Fig. 7.. Circulating OPN is sufficient to induce ALI after AKI.

(A) Experimental scheme: AKI ➔ AKI-ALI model evaluated 6 hours after mild AKI (reduced ischemia time). Mice with mild AKI are injected with vehicle control or OPN protein, and severe AKI is used as a control. (B) Serum ELISA: OPN protein 6 hours after sham, severe AKI (positive control), or mild AKI. (C) Serum BUN 6 hours after sham, mild AKI ± OPN injection, or severe AKI (positive control). (D) Lung hematoxylin and eosin stain 6 hours after sham, mild AKI ± OPN injection, or severe AKI (positive control). (E) Alveolar wall thickness measurements 6 hours after sham, mild AKI ± OPN injection, or severe AKI (positive control). n = 3 to 4 animals per measurement. *P < 0.05, **P < 0.01, ***P < 0.001, and #P < 0.05.

Fig. 8.. Circulating OPN relevant for induction of AKI-ALI is released from the injured kidney.

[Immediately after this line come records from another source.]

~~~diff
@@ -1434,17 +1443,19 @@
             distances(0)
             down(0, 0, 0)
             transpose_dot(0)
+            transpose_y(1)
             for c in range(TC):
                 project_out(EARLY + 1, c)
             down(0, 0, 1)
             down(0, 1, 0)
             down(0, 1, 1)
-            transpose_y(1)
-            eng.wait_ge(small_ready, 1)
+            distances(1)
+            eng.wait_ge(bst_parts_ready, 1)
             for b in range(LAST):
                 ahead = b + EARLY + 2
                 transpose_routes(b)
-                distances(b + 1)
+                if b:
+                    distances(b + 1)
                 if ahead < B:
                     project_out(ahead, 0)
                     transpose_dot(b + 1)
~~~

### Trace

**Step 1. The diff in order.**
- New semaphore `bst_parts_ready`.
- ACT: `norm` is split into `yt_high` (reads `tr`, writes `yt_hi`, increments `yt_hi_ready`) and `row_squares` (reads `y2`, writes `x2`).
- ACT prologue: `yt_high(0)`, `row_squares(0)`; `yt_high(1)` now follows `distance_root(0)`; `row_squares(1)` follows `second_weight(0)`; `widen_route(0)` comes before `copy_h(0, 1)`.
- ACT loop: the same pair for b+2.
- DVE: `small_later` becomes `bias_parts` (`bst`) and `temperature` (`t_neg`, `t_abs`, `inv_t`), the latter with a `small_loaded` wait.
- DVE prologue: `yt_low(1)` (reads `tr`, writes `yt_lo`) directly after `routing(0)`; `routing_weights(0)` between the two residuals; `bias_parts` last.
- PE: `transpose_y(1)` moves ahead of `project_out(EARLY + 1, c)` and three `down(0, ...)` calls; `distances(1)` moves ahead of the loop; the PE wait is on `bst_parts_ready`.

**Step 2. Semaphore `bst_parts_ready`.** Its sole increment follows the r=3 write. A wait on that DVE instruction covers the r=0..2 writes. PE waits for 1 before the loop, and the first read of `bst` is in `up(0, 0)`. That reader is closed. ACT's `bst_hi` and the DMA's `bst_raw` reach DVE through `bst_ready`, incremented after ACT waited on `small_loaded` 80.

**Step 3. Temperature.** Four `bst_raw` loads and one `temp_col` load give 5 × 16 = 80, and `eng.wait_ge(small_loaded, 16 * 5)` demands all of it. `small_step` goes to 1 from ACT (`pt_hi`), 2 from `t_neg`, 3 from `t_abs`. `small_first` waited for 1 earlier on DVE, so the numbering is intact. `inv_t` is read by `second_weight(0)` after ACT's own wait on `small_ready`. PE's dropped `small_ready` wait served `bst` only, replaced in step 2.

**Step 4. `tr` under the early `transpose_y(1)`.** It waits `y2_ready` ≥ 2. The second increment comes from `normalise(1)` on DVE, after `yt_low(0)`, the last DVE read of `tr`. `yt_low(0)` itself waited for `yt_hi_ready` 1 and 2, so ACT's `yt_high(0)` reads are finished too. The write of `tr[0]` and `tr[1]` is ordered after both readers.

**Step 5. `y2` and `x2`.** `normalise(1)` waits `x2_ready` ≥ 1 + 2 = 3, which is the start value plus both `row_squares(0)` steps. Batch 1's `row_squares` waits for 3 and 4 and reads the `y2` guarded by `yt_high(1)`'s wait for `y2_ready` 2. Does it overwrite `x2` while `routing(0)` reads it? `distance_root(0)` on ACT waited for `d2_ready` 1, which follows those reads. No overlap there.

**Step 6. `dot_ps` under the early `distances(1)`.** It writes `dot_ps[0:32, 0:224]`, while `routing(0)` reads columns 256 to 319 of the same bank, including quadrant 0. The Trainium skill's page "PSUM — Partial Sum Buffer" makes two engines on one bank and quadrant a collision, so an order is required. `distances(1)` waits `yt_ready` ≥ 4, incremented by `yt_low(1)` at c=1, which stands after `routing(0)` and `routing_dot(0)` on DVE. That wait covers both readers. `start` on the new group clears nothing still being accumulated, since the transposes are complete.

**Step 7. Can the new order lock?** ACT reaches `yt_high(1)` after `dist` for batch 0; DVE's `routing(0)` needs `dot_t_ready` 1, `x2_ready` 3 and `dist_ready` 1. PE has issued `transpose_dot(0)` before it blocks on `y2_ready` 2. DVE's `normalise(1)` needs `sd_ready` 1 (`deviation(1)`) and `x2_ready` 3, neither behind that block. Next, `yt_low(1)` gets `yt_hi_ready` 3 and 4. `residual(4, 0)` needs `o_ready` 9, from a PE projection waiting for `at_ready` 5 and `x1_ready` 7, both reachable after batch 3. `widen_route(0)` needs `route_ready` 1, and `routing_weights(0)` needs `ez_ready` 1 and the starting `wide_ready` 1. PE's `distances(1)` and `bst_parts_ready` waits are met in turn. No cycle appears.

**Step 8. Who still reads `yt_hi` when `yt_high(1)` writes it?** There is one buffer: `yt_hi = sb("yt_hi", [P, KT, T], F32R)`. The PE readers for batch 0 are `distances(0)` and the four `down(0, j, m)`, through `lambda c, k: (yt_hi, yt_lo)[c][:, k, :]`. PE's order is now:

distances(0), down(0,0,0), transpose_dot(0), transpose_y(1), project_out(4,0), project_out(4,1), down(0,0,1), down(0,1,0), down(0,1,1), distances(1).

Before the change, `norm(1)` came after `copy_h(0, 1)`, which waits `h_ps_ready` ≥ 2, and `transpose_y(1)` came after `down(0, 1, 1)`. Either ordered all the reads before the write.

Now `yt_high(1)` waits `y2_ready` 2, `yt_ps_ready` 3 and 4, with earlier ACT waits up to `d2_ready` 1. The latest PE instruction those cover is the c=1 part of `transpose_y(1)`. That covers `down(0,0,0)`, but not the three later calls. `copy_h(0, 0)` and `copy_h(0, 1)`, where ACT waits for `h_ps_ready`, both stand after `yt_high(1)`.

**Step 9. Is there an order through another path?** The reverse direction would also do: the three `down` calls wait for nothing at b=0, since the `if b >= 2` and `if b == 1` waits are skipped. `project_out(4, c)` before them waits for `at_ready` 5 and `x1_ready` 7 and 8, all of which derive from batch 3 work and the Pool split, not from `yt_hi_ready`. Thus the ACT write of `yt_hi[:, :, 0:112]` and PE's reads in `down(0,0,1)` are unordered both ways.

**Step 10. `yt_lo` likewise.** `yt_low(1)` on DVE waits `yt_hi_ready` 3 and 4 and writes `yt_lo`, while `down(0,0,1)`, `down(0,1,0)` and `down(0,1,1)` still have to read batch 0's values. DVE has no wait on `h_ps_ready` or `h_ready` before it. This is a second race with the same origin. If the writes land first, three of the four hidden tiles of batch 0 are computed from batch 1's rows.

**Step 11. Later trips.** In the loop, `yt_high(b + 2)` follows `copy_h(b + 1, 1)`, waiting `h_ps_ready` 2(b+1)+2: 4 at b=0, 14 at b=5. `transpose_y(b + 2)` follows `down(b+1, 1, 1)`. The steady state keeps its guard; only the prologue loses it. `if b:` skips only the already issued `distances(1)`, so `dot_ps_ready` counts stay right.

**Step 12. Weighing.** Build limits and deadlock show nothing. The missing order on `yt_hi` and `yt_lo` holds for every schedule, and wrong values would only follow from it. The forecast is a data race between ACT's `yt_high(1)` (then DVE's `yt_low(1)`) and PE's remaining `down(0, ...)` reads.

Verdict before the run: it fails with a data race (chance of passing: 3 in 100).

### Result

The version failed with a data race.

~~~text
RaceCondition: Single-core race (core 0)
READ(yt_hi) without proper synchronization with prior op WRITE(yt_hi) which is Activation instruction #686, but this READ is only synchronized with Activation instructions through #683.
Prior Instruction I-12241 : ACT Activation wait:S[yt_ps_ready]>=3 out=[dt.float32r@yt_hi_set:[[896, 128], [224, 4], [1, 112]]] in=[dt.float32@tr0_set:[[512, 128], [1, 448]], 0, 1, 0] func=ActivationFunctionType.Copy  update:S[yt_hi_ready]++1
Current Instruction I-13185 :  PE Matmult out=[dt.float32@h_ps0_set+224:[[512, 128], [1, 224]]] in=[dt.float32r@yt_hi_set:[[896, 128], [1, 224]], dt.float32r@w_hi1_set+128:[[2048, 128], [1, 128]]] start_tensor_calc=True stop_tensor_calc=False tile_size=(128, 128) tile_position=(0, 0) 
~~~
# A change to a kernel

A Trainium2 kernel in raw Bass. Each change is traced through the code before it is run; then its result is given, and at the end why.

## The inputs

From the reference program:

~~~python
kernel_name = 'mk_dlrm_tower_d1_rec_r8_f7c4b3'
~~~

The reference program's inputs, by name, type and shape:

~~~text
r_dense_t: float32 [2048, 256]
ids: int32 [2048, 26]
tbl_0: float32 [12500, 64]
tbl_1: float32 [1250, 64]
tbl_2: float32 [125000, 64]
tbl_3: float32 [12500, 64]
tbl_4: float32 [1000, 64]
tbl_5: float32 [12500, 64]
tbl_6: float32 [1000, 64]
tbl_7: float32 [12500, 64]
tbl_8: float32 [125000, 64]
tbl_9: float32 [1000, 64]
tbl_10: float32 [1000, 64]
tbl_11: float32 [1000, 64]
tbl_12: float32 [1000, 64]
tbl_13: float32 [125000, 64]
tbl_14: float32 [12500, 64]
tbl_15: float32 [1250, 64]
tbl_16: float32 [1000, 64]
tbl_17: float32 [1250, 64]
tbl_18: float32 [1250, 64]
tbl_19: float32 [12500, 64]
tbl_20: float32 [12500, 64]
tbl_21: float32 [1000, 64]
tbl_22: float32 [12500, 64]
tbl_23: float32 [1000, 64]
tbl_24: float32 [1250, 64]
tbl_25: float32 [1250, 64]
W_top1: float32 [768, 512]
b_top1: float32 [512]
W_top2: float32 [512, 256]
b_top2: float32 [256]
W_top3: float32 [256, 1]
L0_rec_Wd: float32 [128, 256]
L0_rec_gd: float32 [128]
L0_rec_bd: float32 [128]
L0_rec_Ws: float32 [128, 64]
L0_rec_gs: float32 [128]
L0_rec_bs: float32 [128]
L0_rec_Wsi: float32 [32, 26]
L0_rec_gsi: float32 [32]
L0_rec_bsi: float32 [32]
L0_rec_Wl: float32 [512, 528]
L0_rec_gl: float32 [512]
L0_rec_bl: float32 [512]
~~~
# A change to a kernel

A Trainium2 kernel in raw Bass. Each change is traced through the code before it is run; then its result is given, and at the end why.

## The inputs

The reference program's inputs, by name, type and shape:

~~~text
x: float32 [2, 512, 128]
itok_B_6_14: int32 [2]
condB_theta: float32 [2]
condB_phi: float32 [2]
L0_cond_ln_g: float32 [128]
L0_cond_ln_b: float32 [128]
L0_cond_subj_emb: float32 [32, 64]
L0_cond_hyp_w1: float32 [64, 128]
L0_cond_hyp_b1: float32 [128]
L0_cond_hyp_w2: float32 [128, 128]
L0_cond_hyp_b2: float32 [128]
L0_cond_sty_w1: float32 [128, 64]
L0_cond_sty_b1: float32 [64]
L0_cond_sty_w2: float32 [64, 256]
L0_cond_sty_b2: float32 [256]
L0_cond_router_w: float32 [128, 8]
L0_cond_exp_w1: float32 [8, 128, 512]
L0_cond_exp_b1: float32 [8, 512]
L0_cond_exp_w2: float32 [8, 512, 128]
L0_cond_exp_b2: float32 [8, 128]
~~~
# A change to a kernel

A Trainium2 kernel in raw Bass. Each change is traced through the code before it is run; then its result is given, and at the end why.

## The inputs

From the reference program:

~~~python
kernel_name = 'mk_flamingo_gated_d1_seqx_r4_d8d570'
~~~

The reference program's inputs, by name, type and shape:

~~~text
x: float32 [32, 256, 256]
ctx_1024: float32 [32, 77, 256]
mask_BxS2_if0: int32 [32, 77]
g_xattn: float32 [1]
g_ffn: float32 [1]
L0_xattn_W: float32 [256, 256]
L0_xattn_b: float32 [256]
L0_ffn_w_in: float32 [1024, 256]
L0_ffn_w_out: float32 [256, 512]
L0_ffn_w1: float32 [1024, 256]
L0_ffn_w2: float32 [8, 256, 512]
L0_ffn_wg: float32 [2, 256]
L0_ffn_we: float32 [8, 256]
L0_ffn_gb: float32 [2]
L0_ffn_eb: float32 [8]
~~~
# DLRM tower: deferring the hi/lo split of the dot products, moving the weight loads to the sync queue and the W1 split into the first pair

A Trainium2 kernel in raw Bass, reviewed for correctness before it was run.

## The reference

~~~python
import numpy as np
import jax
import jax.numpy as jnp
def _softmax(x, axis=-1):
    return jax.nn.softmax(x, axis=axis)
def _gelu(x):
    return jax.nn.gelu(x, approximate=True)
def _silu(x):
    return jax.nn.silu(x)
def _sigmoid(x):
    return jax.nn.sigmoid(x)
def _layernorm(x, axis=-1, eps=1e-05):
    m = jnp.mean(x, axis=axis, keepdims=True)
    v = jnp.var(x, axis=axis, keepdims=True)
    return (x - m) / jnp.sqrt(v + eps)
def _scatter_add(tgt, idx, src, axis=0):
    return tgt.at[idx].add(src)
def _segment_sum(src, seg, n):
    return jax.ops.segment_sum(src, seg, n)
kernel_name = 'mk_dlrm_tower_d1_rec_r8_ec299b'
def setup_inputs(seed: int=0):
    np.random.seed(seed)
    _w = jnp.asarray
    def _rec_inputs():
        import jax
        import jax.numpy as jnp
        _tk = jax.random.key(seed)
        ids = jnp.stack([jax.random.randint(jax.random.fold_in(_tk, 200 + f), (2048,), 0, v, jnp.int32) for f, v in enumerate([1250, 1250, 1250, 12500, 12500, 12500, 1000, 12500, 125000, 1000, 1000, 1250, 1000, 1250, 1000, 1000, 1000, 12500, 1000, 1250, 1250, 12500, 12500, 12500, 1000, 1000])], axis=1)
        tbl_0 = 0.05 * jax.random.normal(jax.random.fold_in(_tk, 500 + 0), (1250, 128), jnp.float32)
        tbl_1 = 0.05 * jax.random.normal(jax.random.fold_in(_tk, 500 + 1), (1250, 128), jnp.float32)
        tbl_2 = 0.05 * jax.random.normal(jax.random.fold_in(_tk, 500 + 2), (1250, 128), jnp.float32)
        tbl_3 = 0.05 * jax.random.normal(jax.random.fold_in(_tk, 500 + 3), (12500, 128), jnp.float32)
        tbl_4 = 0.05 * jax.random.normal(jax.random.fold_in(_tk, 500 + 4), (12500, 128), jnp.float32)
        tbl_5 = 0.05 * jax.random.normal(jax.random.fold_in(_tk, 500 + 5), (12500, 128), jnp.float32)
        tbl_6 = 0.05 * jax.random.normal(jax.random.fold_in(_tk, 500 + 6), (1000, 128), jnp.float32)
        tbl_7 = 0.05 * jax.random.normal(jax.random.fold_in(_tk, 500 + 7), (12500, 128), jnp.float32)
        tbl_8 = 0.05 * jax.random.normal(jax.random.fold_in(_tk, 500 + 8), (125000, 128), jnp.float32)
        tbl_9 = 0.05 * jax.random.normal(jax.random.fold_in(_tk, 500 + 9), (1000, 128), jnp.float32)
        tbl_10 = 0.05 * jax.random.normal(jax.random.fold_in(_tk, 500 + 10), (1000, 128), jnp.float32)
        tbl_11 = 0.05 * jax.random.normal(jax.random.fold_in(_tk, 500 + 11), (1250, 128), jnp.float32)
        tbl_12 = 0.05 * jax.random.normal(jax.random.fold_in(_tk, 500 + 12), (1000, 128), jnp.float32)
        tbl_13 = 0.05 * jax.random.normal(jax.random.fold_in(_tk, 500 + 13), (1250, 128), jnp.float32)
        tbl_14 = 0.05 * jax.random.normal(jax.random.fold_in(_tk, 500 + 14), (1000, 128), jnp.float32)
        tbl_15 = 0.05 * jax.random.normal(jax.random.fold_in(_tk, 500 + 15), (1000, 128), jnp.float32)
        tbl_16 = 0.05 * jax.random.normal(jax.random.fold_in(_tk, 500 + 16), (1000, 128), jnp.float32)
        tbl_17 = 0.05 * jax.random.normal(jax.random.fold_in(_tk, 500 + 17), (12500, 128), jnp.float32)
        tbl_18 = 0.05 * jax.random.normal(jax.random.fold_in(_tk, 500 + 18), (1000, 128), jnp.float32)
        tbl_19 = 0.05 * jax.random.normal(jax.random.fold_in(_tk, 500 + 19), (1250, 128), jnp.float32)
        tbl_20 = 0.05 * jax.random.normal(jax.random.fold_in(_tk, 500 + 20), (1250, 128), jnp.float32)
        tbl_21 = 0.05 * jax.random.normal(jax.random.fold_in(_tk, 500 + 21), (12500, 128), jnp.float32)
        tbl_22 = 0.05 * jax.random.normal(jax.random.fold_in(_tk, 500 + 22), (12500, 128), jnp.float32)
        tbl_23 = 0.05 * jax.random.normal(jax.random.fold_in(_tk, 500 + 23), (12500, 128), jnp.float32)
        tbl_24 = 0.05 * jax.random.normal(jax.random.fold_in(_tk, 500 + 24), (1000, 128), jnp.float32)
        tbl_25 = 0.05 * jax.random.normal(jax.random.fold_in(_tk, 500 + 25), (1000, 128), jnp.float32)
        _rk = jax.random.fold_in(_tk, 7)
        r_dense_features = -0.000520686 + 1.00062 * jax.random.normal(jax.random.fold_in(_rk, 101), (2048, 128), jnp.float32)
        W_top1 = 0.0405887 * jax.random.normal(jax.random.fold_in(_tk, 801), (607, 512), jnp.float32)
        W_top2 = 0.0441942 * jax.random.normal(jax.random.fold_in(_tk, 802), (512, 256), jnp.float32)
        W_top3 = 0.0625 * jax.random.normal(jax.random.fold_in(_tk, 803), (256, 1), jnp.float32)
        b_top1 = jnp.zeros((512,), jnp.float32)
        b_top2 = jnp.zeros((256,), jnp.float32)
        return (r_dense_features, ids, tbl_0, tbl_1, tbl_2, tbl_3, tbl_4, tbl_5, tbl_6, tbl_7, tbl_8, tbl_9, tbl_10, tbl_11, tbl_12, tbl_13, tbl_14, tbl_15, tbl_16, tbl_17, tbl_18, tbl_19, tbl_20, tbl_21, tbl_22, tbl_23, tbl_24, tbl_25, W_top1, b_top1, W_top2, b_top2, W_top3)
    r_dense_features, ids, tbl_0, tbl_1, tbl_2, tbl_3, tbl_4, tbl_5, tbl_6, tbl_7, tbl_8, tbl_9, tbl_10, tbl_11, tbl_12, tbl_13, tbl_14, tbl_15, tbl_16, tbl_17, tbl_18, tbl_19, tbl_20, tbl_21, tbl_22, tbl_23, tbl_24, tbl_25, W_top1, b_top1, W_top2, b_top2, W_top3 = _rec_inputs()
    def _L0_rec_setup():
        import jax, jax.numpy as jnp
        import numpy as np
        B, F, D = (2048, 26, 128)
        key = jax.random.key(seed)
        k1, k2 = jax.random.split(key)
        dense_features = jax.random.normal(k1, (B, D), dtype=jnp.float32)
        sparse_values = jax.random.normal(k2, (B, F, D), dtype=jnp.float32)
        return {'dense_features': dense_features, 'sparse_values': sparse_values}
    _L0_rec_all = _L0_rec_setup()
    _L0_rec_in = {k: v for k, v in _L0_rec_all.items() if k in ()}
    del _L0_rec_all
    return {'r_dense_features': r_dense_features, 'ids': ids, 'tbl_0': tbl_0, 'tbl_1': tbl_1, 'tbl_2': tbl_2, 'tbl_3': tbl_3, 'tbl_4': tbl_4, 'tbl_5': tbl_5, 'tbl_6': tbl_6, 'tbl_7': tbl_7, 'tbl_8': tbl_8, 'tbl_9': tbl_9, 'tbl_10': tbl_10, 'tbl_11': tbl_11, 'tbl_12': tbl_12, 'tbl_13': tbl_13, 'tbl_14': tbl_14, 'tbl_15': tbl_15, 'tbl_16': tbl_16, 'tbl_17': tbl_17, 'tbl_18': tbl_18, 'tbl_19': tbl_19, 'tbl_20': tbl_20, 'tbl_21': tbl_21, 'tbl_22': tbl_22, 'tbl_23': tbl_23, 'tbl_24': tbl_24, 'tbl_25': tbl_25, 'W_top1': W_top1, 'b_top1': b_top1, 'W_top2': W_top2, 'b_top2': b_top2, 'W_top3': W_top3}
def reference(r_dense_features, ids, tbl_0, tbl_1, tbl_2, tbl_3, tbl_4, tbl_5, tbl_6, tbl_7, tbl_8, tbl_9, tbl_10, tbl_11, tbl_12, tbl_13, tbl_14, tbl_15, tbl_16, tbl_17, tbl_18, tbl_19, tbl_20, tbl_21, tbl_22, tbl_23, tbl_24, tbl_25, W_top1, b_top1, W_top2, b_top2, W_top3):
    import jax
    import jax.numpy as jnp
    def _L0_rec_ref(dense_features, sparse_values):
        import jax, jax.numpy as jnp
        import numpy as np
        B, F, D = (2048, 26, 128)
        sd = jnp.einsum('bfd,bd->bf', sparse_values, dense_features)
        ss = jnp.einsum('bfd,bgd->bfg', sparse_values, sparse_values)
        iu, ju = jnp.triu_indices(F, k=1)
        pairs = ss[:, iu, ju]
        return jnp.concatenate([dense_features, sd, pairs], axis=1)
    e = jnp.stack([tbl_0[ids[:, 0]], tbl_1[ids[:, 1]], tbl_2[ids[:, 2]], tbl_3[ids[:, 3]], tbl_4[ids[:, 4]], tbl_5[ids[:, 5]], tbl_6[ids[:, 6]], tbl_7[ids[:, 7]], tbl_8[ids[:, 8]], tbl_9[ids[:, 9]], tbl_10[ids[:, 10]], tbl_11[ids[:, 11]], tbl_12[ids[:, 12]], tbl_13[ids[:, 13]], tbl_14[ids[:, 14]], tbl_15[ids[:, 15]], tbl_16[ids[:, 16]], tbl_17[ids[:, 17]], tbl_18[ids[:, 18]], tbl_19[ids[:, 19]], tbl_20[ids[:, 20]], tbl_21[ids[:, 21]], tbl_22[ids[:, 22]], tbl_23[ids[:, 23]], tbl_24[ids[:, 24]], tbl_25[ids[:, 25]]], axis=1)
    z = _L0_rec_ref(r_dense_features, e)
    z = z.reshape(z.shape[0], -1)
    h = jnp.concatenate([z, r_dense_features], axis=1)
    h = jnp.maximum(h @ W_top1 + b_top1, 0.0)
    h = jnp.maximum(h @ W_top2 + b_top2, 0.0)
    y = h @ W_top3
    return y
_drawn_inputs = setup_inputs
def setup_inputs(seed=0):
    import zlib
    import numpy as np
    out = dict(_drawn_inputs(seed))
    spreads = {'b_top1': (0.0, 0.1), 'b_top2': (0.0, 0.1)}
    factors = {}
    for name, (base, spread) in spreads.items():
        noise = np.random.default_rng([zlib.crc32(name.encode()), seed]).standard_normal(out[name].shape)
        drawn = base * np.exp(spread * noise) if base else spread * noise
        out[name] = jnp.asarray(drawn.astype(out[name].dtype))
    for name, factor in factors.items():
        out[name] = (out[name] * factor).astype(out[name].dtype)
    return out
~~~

(A) Experimental scheme: Ischemic kidney transplantation. C57BL/6 wt or OPN–global KO kidneys were transplanted into C57BL/6 wt mice (“WT-WT” or “OPN KO-WT”). (B) Kidney qPCR: KIM-1 expression in WT-WT and OPN KO-WT day 1 after transplant. (C) Tubular injury score WT-WT or OPN KO-WT day 1 after transplant. (D) Serum ELISA: OPN protein in WT-WT and OPN KO-WT day 1 after transplant. (E) Lung Evans blue leakage in lungs of WT-WT and OPN KO-WT day 1 after transplant. (F) Lung Evans blue quantification (OD₆₂₀ per gram of lung dry weight) in WT-WT and OPN KO-WT day 1 after transplant. (G) Lung hematoxylin and eosin stain of WT-WT and OPN KO-WT day 1 after transplant. (H) Alveolar wall thickness measurements of WT-WT and OPN KO-WT day 1 after transplant. (I) Lung neutrophils (Ly6G⁺, green), alveolar macrophages (CD68^high, large, red), and IMs (CD68^low, small, red) and quantification in WT-WT and OPN KO-WT day 1 after transplant. DAPI stain (blue) was used to visualize nuclei. n = 4 to 7 animals per measurement. *P < 0.05, **P < 0.01, and ***P < 0.001.

Fig. 9.. Circulating OPN released from the injured kidney reverses protection of OPN-KO mice from AKI-ALI.

(A) Experimental scheme: Ischemic kidney transplantation. wt kidneys were transplanted into wt or OPN–global KO mice (WT-WT or “WT-OPN KO”). (B) Lung hematoxylin and eosin stain at day 1 after transplant for WT-WT and WT-OPN KO. Sham lung and OPN KO-WT (see also Fig. 8A) are shown for comparison. (C) Alveolar wall thickness measurements on day 1 after transplant. (D) Lung neutrophils (Ly6G⁺, green), alveolar macrophages (CD68^high, large, red), and IMs (CD68^low, small, red) and quantification in lungs of sham-operated mice, WT-WT, OPN KO-WT, or WT-OPN KO day 1 after transplant. DAPI stain (blue) was used to visualize nuclei. (E) Colocalization of endogenous OPN released from transplant with CD68⁺/CD44⁺ alveolar macrophages (fat arrows) and IMs (thin arrows) but not with Ly6G marker (neutrophils). Arrows show colocalization with CD68/CD44. n = 4 to 7 animals per measurement. *P < 0.05, **P < 0.01, ***P < 0.001, and ^###P < 0.005.